Das FA ist bei seiner Beurteilung davon ausgegangen, daß auf Grund der das Umsatzsteuerrecht beherrschenden wirtschaftlichen Betrachtungsweise nach der Rechtsprechung des RFH und des BFH einheitliche wirtschaftliche Vorgänge nicht in Teilvorgänge zerlegt werden dürfen, wenn sie wirtschaftlich zusammengehören und ein unteilbares Ganzes bilden (Urteile des RFH V 101/32 vom 27. Oktober 1933, RStBl 1934, 172; V 76/42 vom 9. Oktober 1942, RStBl 1942, 1055, und Urteile des BFH V 198/54 U vom 27. Januar 1955, BFH 60, 241, BStBl III 1955, 94, und V 265/56 U vom 14. Februar 1957, BFH 64, 504, BStBl III 1957, 187). Nach dieser Rechtsprechung sollen gleiche wirtschaftliche Vorgänge ungeachtet ihrer bürgerlich-rechtlichen Gestaltung umsatzsteuerlich in gleicher Weise erfaßt werden. Auch die wirtschaftliche Betrachtungsweise geht jedoch von dem gegebenen Sachverhalt aus.

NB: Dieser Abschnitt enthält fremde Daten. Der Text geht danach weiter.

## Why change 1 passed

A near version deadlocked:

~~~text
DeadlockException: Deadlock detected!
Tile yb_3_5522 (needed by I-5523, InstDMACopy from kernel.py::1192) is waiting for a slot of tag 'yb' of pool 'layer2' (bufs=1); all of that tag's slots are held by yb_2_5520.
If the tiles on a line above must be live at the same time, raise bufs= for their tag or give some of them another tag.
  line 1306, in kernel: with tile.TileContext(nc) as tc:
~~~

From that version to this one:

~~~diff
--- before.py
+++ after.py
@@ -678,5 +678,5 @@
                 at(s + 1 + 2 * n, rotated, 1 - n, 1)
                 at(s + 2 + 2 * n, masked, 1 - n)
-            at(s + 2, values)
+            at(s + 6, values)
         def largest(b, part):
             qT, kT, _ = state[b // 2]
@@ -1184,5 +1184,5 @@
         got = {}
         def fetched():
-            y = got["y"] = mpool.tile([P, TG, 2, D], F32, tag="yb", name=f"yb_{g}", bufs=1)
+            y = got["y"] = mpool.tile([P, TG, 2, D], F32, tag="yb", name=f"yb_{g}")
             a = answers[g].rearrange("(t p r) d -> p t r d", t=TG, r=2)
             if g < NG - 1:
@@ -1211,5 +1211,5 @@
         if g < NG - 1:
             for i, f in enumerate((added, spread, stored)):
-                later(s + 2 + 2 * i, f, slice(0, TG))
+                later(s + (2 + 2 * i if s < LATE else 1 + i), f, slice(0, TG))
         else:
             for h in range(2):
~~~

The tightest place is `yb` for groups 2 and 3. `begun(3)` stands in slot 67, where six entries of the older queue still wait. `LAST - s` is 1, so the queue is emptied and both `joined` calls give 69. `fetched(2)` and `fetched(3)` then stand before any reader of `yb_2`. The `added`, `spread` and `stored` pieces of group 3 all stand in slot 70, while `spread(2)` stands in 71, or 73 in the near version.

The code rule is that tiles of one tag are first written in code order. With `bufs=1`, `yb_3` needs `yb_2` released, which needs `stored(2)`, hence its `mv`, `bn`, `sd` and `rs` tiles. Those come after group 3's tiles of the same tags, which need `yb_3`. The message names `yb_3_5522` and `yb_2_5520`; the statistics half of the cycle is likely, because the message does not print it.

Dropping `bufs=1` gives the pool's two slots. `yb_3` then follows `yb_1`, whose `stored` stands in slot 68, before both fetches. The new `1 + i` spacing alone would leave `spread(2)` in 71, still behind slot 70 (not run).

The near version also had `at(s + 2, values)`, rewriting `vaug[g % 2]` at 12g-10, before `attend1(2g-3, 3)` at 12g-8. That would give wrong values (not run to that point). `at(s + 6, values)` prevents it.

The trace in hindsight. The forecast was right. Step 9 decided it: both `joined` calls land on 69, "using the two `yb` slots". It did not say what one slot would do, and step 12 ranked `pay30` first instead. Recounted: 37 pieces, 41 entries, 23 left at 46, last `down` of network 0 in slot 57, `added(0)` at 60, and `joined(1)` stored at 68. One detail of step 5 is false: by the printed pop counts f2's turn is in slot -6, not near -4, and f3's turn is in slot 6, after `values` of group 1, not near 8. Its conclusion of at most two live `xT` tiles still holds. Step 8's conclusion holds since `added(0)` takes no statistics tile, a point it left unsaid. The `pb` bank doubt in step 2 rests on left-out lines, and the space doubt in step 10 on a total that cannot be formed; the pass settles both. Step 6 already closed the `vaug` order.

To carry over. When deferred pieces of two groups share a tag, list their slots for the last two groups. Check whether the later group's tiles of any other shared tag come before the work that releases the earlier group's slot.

Es können deshalb zusammengehörige Vorgänge nicht schon deshalb als eine einheitliche Leistung angesehen werden, weil sie einem einheitlichen Ziel dienen. Das gleiche wirtschaftliche Ziel kann auf verschiedenen Wegen erreicht werden. Die bürgerlich- rechtliche Gestaltung darf deshalb nicht beiseite geschoben werden, wenn sie dem wirtschaftlichen Sachverhalt entspricht und einen vernünftigen wirtschaftlichen Sinn hat. Im vorliegenden Fall liegen keine Anhaltspunkte dafür vor, daß die Kunden von dem Stpfl. ein fertiges Garagentor hätten geliefert bekommen wollen. Das Ziel, ein fertiges Garagentor zu erhalten, kann auch dadurch erreicht werden, daß der Kunde von der Fabrik das Garagentor kauft und dieses dann einbauen läßt. Wenn aber ausreichende Beweisanzeichen für das Vorliegen einer Lieferung fehlen, können die beiden sonstigen Leistungen nicht als Werklieferung behandelt werden (Urteil des BFH V 127/63 vom 10. März 1966, BFH 85, 560).
Das FG hat die Annahme einer Werklieferung mit der Begründung abgelehnt, daß nach dem unstreitigen Sachverhalt der Stpfl. die Tore für den Kunden erkennbar im Namen der Firma X verkauft habe. Es ist dabei zutreffend davon ausgegangen, daß unter Beschaffung im Sinne des § 3 Abs. 2 UStG eine Beschaffung im eigenen Namen zu verstehen ist. Allerdings ist der Begriff der Selbstbeschaffung in § 3 Abs. 2 UStG ebenso wie der Begriff der Lieferung ein wirtschaftlicher Begriff. Es sind dabei vor allem die Einkaufshandlungen zu verstehen, die zum Erwerb des Stoffes führen. Kauft der Unternehmer den Stoff im Namen des Auftraggebers ein, so handelt er als Vermittler. Eine Selbstbeschaffung könnte darin nur dann gesehen werden, wenn sich aus der Tätigkeit des Stpfl. ergäbe, daß er ein fertiges Tor hätte liefern und der Kunde ein fertiges Tor vom Stpfl. hätte erwerben wollen. Eine solche Annahme hat die Rechtsprechung z. B. aus der Bestellung des Kunden und dem Angebot des Unternehmers hergeleitet. In dieser Hinsicht ist im Streitfalle jedoch nichts dargetan.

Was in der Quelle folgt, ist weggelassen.